Neste meu hobby de pegar em novos lançamentos e de partilhar o que acho sobre eles, é muito comum eu abandonar experiências sem muito para dizer. Umas vezes, isso acontece porque infelizmente os jogos não são propriamente bons e não tenho interesse em destrui-los mais, outras vezes, porque não respondem aos meus gostos e não é saudável jogá-los contra vontade, e há ainda aqueles casos em que o aborrecimento e o desinteresse falam mais alto. E LEGO Batman: Legacy of the Dark Knight esteve muito perto de entrar nesta última categoria.

É um desabafo inicial estranho, especialmente considerando que LEGO Batman: Legacy of the Dark Knight até é um bom jogo, bem recebido pelos fãs deste cruzamento de mundos e pela crítica especializada. E dado que nos primeiros momentos desta aventura de Batman, até senti que fez um bom trabalho para me convencer que havia ali algo de especial. Contudo, quando mais jogava e outras prioridades se colocavam na luta pelo meu tempo, a vontade de revisitar esta Gotham em formato LEGO foi diminuindo ao ponto de até me esquecer dele, aproximando-se perigosamente da prateleira do backlog de jogos por finalizar.

À medida que ia jogando em sessões relativamente curtas questionava-me porquê. Porque é que um jogo que é efetivamente bom e que entrega tão bem a promessa da sua premissa – a revisitação do legado histórico de Batman ao longo de décadas de BDs, filmes, animações e jogos, traduzidas para a estética LEGO, com todos os elementos característicos da TT Games – não colou comigo. E eis que se fez luz quando percebi qual a fonte deste distanciamento: eu já joguei este jogo de alguma forma mais do que uma vez. Não se trata de um “já joguei isto” no sentido de parecer um remake ou um remaster, de parecer uma sequela espiritual ou um rip-off de algo. Trata-se sim de um sentimento de exaustão, de falta de novidade, ou de elementos interessantes que incentivem à exploração das várias dimensões do jogo. Um déjà vu de aborrecimento.
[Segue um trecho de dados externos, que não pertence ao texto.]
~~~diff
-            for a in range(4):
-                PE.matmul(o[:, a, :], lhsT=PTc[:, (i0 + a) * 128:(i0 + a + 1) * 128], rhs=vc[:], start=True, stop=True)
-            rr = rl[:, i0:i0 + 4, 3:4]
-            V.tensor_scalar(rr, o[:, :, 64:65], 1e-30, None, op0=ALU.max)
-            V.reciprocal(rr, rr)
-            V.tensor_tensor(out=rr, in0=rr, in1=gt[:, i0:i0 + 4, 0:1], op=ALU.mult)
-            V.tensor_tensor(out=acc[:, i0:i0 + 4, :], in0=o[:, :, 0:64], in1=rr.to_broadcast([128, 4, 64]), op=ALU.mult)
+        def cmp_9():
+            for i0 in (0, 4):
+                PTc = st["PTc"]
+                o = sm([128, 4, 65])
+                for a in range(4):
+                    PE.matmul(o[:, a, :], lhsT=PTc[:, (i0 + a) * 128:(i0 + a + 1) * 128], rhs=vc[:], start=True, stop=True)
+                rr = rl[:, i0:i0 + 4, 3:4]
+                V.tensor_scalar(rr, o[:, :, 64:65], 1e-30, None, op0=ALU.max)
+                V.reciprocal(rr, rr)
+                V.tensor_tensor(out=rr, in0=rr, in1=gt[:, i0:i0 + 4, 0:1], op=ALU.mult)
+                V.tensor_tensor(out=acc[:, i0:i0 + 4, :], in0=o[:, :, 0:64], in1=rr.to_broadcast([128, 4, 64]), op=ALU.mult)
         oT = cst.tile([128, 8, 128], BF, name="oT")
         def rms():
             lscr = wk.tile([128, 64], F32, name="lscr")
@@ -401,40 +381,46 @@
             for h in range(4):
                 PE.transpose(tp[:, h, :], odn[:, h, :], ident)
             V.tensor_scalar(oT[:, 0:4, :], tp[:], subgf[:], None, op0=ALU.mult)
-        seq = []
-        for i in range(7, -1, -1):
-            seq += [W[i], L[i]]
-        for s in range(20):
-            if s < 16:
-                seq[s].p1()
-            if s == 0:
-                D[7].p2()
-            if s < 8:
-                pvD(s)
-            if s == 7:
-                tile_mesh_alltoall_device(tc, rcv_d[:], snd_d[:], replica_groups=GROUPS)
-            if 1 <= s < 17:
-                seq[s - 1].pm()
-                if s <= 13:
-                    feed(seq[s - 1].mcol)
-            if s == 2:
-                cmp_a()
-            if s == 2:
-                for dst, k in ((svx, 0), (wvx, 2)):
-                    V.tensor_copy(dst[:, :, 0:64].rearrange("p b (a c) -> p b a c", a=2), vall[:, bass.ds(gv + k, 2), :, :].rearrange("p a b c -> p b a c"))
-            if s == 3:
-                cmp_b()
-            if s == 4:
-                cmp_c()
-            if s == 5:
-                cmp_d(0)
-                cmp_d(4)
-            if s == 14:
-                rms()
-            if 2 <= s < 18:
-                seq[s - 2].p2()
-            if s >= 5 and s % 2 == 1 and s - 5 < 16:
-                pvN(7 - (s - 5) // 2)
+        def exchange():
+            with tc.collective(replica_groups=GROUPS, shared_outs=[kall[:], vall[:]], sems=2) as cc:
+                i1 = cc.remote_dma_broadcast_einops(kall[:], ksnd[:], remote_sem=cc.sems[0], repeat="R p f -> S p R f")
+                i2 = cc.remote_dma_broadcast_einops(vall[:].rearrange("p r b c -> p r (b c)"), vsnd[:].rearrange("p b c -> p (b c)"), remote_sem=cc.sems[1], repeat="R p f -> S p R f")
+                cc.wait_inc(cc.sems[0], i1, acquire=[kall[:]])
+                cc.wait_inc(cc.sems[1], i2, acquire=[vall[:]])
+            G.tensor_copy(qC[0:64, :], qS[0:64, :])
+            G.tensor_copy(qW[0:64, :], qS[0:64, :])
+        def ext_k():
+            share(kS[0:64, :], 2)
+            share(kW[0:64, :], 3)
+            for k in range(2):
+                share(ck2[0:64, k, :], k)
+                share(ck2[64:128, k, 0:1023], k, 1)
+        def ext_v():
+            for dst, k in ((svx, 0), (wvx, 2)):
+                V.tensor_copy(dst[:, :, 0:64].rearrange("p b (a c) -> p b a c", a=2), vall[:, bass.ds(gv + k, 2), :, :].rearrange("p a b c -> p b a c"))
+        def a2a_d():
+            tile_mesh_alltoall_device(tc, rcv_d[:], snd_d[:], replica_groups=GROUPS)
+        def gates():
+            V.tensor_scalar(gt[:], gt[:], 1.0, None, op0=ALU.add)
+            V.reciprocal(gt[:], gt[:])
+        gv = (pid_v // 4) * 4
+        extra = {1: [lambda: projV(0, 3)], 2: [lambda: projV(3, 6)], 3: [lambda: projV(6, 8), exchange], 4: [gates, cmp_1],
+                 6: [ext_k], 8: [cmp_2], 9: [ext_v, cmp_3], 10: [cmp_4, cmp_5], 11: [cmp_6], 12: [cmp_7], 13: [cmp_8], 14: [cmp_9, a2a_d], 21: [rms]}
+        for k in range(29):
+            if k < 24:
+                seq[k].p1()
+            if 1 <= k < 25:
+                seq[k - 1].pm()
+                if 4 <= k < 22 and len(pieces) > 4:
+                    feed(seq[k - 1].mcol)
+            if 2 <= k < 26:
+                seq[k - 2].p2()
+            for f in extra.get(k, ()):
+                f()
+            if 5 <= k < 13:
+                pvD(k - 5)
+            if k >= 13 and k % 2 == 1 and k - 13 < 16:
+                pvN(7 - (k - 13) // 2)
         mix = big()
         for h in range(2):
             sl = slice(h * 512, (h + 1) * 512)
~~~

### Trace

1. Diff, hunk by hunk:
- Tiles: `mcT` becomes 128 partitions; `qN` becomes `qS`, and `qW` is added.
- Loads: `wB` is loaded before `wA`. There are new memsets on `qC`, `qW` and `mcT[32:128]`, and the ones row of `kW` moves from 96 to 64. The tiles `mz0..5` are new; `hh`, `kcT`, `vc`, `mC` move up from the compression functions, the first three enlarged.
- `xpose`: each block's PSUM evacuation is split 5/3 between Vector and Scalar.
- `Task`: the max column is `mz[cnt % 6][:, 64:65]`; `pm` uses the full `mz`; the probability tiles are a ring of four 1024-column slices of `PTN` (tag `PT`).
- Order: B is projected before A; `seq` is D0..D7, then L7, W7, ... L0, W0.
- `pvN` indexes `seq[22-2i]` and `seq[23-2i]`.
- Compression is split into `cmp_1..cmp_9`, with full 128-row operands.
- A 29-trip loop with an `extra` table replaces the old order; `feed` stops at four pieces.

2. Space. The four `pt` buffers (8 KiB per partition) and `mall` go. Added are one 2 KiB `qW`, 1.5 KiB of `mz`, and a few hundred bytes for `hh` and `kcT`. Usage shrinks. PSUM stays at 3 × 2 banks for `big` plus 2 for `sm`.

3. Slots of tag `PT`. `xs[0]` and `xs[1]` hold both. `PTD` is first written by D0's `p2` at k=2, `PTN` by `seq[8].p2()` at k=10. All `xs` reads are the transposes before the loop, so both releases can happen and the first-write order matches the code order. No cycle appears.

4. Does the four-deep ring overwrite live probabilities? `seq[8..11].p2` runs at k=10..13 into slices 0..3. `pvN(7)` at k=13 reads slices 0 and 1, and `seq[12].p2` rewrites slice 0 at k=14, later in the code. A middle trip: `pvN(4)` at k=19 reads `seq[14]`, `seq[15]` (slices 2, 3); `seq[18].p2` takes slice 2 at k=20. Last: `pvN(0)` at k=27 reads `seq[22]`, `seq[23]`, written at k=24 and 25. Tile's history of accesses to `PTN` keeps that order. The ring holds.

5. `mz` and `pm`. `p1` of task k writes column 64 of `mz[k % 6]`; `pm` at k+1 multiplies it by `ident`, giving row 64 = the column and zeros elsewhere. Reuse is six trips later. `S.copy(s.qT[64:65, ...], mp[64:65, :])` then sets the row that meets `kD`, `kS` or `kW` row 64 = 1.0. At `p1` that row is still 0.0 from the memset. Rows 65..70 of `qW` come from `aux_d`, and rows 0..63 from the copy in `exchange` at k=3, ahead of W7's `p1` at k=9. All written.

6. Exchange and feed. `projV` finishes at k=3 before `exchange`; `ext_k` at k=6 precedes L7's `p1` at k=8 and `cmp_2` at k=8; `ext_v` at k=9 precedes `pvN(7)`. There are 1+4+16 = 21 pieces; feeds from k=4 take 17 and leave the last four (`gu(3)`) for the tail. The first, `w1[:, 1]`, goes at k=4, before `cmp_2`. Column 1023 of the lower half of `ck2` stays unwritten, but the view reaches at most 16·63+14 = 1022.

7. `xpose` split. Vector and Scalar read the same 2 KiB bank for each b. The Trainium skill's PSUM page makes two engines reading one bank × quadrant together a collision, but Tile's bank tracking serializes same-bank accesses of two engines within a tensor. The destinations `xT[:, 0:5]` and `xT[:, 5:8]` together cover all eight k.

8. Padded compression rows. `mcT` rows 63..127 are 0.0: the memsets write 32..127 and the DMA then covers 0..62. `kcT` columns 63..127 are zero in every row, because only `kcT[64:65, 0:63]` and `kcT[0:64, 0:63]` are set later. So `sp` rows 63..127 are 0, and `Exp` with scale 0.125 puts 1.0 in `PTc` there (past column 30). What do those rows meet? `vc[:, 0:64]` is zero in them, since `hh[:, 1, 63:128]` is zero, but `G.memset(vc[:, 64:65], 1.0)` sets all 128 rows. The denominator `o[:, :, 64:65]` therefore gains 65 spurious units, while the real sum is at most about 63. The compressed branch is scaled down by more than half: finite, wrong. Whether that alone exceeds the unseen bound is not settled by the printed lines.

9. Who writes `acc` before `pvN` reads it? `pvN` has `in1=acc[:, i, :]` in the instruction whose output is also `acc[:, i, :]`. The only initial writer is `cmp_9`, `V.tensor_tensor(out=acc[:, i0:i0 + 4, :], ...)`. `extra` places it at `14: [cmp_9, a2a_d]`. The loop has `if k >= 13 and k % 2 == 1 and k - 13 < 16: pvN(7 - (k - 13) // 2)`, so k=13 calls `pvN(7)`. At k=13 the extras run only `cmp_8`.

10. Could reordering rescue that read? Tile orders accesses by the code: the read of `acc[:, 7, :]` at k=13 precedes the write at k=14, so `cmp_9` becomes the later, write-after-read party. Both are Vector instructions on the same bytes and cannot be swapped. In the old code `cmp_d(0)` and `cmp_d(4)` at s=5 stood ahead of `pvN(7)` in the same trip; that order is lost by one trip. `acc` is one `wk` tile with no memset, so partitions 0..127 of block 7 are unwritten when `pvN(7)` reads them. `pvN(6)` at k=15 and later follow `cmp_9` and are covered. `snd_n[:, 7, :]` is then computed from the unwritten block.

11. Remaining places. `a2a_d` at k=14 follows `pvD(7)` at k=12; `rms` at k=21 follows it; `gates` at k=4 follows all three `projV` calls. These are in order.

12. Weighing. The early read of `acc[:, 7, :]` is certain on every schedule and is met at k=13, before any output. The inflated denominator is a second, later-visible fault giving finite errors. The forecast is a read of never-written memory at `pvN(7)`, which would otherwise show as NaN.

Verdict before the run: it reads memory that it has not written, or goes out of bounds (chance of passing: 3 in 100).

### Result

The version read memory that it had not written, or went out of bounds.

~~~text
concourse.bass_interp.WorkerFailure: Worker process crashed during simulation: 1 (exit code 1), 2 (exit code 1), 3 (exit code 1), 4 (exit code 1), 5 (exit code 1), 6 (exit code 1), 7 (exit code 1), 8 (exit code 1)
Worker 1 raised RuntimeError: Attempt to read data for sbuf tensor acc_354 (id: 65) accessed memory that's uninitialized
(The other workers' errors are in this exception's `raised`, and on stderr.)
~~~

As comparações de LEGO Batman: Legacy of the Dark Knight à aclamada saga Batman: Arkham da Rocksteady são tão justas como bem-vindas e acentuam até as características positivas desta experiência. É “Batman Arkham mas em LEGO“, mas essa mesma comparação revela o quão superficial o novo jogo é ao adaptar este sistema de combate, com mecânicas mais simplistas – o que faz sentido, dado o público a que se dirige. Não é o sistema de combate mais profundo, mas resulta e é transversal a todas as personagens jogáveis, com exceção das habilidades únicas. Só que rapidamente se torna repetitivo e quase automatizado, até com a sua árvore de habilidades bem atualizada.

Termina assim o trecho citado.